Career-development theorists tend to ignore one of the most basic facts of life—that while people are busy making a living, they are living a life. The result is that many theorists describe career development as if it occurred in isolation from human development. Isolating life roles creates a false scenario that does not reflect life as people live it. Career interventions emanating from false scenarios have limited usefulness as clients leave career counseling and attempt to implement their work-related decisions within a complex web of life-role activities. When career counselors ignore their clients’ multiple life-role activities, they also ignore the fact that life roles can interact in ways that are supportive, supplementary, complementary, or conflicting. Life roles can enrich life or overburden it. Donald Super noted that for each person, the social elements that constitute a life are arranged in a pattern of core and peripheral roles. This pattern is defined as the life structure. The life structure organizes and channels the person’s engagement in society. To understand an individual’s career, it is important to know and appreciate the web of life roles that embeds that individual and her or his career concerns.
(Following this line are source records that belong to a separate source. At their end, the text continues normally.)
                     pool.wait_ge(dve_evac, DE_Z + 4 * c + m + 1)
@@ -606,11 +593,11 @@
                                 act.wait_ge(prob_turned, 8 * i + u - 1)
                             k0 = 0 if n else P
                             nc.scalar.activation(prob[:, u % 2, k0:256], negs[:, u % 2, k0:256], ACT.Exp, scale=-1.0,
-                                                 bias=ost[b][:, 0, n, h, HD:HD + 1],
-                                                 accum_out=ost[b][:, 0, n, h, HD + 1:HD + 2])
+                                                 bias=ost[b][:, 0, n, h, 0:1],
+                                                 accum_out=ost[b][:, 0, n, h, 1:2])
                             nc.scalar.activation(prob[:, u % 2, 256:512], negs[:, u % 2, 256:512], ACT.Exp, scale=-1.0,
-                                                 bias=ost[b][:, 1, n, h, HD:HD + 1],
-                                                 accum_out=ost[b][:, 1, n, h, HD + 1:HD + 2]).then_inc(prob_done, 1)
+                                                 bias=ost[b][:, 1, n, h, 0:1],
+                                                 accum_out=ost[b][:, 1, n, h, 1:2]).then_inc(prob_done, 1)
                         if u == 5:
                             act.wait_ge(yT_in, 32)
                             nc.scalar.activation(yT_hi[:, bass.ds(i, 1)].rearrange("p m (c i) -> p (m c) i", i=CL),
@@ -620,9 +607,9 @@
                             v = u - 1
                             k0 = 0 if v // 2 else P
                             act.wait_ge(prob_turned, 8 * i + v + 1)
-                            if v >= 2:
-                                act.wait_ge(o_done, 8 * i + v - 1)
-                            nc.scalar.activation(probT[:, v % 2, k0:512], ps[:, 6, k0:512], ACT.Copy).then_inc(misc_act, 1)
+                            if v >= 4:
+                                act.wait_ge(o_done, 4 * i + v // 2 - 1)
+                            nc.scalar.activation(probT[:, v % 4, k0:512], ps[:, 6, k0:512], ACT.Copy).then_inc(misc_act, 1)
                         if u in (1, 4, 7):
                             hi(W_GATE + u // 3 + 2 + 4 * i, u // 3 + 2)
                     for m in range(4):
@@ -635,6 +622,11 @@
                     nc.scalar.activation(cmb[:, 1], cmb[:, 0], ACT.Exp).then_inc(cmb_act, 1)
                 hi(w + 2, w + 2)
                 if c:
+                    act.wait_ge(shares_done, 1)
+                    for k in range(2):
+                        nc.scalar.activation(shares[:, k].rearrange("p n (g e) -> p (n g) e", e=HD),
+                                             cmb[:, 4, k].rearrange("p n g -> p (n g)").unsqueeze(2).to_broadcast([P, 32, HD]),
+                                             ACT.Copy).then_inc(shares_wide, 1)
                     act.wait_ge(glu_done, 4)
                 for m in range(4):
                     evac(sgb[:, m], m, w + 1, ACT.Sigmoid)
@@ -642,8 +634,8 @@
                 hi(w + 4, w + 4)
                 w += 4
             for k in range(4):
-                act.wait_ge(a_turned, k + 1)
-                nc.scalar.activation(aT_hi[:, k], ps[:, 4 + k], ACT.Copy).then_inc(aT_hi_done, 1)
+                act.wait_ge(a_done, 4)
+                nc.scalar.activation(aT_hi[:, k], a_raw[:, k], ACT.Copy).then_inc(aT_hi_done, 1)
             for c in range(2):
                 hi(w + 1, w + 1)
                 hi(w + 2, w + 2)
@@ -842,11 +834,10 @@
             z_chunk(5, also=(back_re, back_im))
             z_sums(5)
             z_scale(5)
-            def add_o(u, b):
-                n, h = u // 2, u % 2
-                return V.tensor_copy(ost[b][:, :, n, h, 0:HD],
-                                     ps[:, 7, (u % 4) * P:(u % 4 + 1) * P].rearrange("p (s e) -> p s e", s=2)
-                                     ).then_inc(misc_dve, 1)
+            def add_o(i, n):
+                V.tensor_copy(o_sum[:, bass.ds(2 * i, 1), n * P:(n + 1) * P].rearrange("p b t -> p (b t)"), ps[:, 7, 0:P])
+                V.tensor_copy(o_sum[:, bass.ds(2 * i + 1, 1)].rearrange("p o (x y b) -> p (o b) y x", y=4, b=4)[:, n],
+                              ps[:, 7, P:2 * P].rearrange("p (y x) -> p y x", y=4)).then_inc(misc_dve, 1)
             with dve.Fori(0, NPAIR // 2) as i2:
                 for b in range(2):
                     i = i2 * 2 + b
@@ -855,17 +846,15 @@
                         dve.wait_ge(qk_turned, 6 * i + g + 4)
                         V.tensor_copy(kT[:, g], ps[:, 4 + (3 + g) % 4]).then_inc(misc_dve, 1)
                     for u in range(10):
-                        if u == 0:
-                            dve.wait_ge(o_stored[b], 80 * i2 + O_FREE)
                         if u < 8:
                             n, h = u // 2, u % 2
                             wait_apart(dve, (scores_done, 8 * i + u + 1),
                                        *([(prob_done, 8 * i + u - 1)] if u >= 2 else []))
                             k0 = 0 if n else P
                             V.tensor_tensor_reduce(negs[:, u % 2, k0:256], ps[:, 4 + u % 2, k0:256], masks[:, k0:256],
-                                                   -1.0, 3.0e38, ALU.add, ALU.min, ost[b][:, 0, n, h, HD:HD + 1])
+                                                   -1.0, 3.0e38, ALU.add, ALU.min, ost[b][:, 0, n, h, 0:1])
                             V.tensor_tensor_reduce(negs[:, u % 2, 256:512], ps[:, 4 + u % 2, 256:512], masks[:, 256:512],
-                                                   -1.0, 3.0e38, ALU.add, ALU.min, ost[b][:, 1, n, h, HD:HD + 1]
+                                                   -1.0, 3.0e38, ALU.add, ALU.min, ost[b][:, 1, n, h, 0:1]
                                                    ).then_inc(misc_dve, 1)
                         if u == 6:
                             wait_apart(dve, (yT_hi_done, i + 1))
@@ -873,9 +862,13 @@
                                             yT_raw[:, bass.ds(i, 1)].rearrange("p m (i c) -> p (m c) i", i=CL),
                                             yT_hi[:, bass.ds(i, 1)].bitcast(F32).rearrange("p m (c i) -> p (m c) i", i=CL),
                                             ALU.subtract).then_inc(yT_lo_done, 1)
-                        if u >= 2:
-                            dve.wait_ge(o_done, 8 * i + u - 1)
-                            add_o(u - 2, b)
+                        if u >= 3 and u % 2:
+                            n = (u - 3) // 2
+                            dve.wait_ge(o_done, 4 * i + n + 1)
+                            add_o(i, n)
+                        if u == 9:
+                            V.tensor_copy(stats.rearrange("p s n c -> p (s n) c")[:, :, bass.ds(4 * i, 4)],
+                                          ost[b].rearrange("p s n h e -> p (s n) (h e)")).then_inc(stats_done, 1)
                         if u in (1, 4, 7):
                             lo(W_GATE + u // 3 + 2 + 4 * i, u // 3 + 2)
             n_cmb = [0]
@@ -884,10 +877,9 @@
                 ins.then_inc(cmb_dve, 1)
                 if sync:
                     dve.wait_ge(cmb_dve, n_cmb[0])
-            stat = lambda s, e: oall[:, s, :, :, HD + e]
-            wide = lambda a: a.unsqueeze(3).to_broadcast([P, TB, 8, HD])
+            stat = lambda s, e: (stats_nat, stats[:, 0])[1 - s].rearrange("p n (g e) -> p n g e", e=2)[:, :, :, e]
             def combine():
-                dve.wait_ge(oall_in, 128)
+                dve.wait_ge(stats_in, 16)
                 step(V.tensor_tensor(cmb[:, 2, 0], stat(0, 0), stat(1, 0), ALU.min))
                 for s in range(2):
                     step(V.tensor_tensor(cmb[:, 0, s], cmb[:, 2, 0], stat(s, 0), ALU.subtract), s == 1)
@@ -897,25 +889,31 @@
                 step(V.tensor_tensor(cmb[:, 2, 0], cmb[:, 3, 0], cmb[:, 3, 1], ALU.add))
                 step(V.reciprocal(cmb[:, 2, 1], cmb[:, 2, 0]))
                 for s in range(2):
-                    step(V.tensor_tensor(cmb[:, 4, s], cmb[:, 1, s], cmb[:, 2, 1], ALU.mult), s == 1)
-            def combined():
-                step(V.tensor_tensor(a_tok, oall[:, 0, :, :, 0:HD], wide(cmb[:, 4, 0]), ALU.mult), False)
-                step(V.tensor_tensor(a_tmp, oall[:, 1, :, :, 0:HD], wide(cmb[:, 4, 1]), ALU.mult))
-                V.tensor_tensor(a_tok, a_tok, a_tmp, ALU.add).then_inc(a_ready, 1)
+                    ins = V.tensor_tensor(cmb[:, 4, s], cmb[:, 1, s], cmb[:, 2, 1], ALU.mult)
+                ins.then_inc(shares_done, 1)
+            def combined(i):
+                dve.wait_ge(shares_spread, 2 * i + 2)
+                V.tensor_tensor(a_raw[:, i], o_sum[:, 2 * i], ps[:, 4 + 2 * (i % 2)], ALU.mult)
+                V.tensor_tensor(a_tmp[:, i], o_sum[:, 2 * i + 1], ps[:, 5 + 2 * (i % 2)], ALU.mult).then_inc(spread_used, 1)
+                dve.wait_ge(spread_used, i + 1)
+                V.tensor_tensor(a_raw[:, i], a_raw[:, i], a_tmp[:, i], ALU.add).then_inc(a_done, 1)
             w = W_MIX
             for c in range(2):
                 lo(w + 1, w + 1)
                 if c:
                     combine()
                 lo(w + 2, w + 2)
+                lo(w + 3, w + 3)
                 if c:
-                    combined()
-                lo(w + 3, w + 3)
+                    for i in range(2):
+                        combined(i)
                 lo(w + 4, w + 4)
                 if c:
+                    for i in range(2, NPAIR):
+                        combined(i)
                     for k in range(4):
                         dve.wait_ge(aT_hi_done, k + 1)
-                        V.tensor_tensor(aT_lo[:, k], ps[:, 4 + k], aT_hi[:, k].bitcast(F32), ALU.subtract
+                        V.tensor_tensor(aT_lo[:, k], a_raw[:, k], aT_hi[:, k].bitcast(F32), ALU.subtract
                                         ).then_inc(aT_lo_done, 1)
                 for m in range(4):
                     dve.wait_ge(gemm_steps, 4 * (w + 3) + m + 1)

Increasingly, career-counseling clients, especially adult clients, present for career counseling due to life structure concerns. For example, in career counseling, an adult client may come to understand that her conflict regarding selecting a more satisfying career option is connected to the pressure she experiences as a parent of young children. Similarly, the young adult college student may desperately desire to switch her academic major from engineering to education but is afraid to do so because she does not want to disappoint her parents, who seem intent on their daughter’s becoming an engineer. Rarely do decisions about work occur in isolation from other life-role experiences.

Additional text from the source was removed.